I could notice the dark circles around the ex-crew member of the same airline, as she mentioned that she was to attend a late night wedding in Delhi and getting some sleep now would ensure she looked fresh at the wedding. Surprised that she did not have any audio/video or even text content on her phone, I offered her the digital books collection on my phone to browse and pick something to read. 

This is when I noticed how many of  the other passengers had come prepared. They were either reading a book, browsing on the phone, playing games and even watching a movie on their tablet/laptop. My neighbour was probably the only one who was unprepared for what she intended to do, go to sleep.

Reminded me of a very important advice my school teacher gave me: ‘You should never go to bed and go to sleep. You should always first go to sleep and then go to bed.’
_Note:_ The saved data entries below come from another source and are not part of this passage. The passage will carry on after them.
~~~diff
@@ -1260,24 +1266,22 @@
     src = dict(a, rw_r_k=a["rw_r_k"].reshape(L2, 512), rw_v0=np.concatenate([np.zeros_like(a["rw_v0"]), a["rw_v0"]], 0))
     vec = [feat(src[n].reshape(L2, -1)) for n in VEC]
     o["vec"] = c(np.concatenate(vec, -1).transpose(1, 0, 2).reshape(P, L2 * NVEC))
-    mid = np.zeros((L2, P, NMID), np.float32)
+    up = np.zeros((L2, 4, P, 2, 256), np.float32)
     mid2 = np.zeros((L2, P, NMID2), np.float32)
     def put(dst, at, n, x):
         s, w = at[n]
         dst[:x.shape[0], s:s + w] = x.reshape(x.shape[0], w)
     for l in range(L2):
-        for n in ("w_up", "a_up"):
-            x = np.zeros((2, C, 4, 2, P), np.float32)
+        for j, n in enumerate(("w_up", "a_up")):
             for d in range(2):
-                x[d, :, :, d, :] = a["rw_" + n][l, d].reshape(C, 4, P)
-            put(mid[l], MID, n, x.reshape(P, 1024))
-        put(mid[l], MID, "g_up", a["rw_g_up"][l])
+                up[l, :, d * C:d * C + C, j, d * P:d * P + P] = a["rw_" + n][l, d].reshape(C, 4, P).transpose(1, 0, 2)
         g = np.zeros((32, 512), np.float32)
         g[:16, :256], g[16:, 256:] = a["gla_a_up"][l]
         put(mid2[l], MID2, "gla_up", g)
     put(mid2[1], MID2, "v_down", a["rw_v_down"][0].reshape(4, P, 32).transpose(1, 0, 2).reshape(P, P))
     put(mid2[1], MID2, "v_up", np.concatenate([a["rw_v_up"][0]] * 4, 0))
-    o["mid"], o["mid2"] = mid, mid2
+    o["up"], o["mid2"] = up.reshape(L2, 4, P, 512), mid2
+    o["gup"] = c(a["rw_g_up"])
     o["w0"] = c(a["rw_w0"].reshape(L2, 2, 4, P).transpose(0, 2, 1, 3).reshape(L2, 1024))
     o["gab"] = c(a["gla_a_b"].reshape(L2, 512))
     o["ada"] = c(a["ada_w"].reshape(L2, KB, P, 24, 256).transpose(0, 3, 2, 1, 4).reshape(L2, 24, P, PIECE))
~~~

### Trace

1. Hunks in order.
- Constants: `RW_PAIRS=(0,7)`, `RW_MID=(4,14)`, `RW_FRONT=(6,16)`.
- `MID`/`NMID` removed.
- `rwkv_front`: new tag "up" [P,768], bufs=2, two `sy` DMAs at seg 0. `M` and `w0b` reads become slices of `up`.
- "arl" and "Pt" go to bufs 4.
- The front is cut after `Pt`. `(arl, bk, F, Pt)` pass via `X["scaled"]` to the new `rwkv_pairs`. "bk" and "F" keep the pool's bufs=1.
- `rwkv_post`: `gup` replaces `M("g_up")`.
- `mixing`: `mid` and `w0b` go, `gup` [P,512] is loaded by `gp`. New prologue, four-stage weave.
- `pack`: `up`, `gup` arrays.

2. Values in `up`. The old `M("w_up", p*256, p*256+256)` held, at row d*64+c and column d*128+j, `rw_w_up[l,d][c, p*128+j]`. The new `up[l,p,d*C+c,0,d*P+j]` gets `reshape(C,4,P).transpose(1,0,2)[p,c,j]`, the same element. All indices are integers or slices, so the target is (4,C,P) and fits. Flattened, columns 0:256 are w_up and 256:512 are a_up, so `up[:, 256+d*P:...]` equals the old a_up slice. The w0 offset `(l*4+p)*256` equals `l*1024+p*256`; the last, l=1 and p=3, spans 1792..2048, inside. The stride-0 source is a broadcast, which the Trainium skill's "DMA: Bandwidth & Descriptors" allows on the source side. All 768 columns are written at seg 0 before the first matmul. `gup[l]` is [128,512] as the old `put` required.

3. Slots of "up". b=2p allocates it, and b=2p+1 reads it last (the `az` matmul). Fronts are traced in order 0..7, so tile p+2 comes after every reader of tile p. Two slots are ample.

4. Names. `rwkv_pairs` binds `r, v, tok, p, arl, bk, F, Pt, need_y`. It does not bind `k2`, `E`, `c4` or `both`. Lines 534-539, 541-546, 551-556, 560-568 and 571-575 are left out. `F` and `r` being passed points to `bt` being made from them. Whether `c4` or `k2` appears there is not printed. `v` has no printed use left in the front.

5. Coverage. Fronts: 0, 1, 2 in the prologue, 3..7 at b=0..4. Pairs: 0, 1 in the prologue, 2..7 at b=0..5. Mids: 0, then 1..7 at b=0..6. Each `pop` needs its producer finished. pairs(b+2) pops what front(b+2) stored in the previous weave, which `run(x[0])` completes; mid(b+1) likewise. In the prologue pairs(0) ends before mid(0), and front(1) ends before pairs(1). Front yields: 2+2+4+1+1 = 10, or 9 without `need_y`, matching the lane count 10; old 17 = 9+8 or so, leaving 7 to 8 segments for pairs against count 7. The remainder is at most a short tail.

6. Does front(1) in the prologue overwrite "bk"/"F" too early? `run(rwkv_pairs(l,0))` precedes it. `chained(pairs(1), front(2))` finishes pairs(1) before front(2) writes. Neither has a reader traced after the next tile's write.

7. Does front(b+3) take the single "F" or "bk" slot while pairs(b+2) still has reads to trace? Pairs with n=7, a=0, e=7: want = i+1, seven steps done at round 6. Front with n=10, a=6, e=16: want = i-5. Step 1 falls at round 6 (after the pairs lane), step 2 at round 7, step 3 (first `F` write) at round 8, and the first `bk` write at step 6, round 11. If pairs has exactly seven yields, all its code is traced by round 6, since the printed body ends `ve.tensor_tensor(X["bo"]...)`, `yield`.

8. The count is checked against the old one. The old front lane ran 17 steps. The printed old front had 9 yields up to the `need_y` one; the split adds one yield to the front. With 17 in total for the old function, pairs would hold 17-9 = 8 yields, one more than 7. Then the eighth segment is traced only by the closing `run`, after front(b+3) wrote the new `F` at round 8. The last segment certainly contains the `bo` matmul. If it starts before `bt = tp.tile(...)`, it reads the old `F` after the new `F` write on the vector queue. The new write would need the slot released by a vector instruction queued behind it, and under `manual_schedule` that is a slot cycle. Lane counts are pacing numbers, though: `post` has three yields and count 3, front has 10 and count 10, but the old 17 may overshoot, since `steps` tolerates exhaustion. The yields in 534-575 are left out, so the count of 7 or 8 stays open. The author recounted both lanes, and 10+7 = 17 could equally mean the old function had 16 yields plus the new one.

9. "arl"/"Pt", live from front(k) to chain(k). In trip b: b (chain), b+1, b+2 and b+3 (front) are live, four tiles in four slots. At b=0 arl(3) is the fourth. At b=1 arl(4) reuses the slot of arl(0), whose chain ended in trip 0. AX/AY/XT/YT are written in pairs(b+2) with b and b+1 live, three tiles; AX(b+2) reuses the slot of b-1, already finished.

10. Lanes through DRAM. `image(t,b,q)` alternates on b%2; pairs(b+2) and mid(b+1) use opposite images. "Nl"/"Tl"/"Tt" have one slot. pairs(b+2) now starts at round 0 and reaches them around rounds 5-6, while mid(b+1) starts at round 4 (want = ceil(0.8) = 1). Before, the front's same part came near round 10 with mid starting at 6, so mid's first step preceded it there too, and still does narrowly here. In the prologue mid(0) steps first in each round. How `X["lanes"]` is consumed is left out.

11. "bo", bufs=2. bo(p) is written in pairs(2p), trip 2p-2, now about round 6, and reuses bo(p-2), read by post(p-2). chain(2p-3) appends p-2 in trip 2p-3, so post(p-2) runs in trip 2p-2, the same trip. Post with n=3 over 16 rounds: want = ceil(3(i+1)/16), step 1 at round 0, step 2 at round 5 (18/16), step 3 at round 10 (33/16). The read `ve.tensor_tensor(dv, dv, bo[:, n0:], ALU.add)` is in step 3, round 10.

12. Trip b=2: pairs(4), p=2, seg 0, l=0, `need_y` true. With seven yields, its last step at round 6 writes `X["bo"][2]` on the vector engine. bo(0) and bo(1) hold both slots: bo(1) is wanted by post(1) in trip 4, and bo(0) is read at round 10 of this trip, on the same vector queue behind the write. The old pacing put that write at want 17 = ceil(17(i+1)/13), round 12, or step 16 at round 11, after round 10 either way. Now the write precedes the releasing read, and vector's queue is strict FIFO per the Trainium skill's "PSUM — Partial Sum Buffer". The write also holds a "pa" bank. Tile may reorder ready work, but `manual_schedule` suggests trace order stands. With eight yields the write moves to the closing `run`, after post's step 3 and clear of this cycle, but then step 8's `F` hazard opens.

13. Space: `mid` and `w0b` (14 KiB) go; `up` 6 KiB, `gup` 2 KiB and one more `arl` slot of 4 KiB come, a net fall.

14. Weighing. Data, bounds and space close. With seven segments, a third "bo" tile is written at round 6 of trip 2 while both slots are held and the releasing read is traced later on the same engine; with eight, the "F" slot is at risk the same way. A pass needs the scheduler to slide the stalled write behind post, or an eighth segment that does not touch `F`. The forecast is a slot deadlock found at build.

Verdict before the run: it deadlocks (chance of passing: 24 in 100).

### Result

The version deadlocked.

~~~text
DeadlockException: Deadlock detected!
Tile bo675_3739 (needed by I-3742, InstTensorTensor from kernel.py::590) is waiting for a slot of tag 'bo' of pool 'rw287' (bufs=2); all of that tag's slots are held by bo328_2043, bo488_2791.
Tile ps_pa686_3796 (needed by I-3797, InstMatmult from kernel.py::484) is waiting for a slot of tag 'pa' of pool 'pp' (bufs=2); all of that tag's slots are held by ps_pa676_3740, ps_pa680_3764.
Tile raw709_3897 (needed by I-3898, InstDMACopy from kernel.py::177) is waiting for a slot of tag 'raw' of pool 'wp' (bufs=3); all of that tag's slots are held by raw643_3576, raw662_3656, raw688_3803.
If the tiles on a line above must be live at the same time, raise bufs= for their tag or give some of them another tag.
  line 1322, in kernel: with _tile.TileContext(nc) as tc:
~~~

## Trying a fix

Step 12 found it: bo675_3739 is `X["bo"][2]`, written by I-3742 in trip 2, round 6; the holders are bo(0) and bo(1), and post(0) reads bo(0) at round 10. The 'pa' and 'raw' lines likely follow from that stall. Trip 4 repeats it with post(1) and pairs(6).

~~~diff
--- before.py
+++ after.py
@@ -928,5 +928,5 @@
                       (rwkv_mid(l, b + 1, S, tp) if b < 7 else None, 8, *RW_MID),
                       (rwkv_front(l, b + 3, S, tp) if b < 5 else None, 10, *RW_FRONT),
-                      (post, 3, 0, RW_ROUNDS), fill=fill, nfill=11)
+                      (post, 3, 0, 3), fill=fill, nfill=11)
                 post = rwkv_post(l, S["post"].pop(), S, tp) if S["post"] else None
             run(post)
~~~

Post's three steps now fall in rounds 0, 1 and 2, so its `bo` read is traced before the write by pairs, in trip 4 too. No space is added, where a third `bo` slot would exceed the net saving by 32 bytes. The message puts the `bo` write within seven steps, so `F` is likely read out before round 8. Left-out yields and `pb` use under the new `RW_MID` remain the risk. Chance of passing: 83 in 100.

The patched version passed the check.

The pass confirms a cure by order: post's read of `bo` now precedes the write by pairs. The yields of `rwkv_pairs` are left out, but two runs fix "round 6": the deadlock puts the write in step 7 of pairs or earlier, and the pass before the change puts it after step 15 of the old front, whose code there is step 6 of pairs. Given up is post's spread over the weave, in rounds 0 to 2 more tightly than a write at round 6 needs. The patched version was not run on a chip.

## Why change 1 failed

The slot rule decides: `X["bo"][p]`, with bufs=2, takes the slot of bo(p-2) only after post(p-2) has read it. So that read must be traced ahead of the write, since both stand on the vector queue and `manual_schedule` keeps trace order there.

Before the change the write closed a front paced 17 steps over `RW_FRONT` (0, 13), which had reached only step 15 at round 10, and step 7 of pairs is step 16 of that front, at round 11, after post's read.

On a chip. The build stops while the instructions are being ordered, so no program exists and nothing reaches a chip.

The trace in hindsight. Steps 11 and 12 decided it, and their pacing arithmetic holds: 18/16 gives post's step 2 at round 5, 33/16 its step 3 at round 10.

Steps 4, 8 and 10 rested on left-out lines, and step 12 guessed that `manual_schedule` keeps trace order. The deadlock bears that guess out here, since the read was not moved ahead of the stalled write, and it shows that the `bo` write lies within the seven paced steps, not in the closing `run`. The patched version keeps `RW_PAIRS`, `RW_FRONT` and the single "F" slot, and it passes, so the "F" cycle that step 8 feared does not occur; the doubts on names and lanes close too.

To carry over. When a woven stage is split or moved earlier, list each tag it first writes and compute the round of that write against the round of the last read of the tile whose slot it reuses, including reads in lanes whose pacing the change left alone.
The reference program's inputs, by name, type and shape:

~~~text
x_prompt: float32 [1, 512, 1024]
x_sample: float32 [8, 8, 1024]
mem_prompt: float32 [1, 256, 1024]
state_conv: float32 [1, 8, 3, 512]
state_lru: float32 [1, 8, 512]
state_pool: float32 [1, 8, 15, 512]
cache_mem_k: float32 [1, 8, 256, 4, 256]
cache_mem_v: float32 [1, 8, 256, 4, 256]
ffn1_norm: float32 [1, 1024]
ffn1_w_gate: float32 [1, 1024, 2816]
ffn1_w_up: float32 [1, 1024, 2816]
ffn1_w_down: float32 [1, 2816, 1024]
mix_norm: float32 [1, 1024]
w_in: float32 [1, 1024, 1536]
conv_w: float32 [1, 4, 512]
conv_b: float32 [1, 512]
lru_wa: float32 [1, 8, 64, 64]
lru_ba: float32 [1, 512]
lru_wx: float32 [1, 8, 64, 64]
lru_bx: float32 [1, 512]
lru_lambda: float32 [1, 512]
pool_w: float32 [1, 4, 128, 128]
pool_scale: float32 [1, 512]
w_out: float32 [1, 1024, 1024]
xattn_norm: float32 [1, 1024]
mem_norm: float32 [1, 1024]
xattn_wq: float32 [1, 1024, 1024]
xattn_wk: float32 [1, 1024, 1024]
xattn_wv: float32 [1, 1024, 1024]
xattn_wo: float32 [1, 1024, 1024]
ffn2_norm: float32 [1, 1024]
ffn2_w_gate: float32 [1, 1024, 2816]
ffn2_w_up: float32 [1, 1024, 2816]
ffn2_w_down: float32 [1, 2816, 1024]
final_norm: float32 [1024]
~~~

Simple as it may sound, but it’s rarely implemented. Many of us literally toss around in bed, not just for minutes, but for hours, trying hard to get sleep in a pitch dark room with zero sound disturbance. Yet, they do not realise that it’s futile to try and sleep that way. The best way to get sleep for me is to either read in the bed or get up and do some other work which will tire me enough at some point, that I will get sleepy.

“Never waste any time you can spend sleeping.”

– Frank H. Knight

Having read Matt Walker’s phenomenal book ‘ Why we Sleep’ last year, I am also aware of the logic and science behind sleeping and the fact that the number of people sleeping too less far exceeds those sleeping too much and sleeping enough. While many claim they can sleep for really long hours, rarely can anyone do it nowadays, except for children during holidays. Our minds are pre-occupied with so many things, we tend to stretch our waking hours way beyond what’s considered as ‘healthy’. If you have not read the book, would surely suggest you do, to understand why 7-8 hours of daily sleep is quite essential for a healthy life. My best quote for the book, is that ‘Its a wake up call to sleep‘.

“Laugh and the world laughs with you, snore and you sleep alone.”

– Anthony Burgess

Of course quality of sleep is as important as quantity. And while the best way to ensure that you have good quality sleep is to have a busy, work filled day, so that your mind would welcome the idea to sleep when you hit the bed, but of course, that’s easier said than done. Meditation surely helps to calm the mind enough to be able to gradually gravitate into a peaceful sleep.

As important as going to sleep when sleepy, is to be able to wake up without the need for an alarm. To be able to adjust your body clock to align well with the number of hours of sleep you need and to wake up without the tringggggg… of the alarm clock, is the healthiest way. Swamiji has also talked about the concept of ‘pillow alarm’ which is to tell your pillow to wake you up at a specified time. Try it,  it works!!

The pessimists downplay the idea of 8 hours of daily sleep. ” You mean I should spend 1/3rd of my life sleeping? What a waste of time,” they say. But little do they realise, that our productivity goes down and quality of work is anyway impacted by the lack of sleep.

So, when u decide to go to bed tonight, decide if you are really sleeping because Hetal asked you to ensure 8 hours of sleep, or because you are really sleepy!!!

“Nothing cures insomnia like the realization that it’s time to get up.”